In the autumn of 1926, Morris made organisational changes, consolidating some of the privately held companies into the new Morris Motors (1926) Ltd and then launched his first public share offering, though selling only preference shares (preference in the event of liquidation and on income, but no votes so no control). William Morris himself continued to hold all the ordinary, voting, shares, and he underwrote the share offer personally. He was now a financially secure, very wealthy man, controlling a business that was setting the standards for the market, and no one else in the British industry was anywhere near him in those respects.
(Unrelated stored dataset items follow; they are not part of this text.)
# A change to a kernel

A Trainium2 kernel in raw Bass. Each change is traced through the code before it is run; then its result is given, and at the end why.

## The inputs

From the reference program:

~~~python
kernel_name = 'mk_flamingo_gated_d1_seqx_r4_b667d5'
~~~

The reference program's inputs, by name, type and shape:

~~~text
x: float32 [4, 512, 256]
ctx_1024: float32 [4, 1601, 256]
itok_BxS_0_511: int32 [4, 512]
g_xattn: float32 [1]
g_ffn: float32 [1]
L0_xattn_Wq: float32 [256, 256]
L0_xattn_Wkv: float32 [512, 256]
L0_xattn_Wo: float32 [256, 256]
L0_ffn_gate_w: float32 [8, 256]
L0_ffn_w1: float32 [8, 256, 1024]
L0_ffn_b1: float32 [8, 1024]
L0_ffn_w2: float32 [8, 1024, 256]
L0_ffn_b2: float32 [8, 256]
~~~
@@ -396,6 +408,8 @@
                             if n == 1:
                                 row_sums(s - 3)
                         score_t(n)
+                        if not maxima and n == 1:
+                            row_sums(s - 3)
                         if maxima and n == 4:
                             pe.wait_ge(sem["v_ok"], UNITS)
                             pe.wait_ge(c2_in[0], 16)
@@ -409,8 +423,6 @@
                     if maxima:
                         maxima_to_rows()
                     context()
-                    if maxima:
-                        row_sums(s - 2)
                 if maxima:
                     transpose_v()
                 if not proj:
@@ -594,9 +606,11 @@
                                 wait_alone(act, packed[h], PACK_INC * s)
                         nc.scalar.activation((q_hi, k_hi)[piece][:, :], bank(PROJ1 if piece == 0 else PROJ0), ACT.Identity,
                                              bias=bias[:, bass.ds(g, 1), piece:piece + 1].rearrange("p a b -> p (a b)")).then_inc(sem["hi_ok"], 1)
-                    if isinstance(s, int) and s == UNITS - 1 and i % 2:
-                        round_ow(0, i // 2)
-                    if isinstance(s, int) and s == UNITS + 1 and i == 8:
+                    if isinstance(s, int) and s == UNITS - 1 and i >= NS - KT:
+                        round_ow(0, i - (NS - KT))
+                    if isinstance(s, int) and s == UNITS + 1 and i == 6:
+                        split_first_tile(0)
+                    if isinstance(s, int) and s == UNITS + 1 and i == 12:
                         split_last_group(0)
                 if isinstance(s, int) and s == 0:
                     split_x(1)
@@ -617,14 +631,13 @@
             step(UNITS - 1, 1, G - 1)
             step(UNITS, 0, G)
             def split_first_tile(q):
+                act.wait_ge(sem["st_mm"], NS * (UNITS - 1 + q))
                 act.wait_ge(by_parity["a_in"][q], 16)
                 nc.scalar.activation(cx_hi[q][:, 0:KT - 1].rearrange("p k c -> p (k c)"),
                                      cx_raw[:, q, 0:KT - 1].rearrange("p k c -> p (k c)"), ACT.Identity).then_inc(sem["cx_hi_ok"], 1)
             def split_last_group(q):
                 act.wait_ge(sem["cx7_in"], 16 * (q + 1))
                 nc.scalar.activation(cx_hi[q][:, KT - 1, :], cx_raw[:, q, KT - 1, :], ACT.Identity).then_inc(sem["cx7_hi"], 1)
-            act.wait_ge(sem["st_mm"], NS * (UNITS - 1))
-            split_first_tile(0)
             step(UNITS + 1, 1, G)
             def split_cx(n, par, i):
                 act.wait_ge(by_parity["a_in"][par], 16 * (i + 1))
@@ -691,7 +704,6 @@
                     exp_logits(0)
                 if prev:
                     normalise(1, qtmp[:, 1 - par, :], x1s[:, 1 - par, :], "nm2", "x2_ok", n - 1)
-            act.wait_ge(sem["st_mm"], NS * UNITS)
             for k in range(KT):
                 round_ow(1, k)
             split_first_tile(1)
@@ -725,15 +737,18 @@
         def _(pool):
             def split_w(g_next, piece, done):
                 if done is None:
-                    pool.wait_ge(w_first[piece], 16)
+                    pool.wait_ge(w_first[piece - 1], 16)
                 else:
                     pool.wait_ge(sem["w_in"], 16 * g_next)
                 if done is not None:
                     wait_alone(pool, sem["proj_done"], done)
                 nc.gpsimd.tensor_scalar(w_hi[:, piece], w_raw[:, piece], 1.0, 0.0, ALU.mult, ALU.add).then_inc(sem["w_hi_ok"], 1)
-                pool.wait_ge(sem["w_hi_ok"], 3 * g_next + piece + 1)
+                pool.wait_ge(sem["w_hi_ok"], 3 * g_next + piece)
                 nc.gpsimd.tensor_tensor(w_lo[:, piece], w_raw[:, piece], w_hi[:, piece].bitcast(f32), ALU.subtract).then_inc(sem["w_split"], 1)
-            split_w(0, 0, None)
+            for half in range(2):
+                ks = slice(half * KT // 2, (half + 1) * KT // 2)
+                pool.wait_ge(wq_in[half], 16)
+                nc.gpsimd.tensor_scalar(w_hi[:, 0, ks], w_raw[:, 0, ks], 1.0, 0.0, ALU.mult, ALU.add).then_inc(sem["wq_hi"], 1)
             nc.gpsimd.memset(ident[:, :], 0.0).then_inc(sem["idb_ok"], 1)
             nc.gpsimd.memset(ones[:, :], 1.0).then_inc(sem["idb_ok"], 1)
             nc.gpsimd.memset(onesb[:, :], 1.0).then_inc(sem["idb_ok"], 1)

Morris had not lost his entrepreneurial or innovative streak. In December 1924, in a move that still puzzles many, he bought the marginal and fading French manufacturer Léon Bollée. This seems to have been part of a plan to sell in France in volume, avoiding French import duties (the McKenna duties may have made importing more expensive; the downside is that exporting became harder as reciprocal measures were put in place). The Société Française des Automobiles Morris had a showroom in Paris from October 1924 and Morris planned to market French built cars through it.
The puzzle is that Léon Bollée was capable of producing perhaps 1,000 cars a year. To cut a long story short, even with Morris’s efforts, sales never reached the volumes he had aspired to, and Morris sold out for £14,000 in 1931 and the firm finally closed its doors in 1932, having built perhaps 25,000 cars in that time.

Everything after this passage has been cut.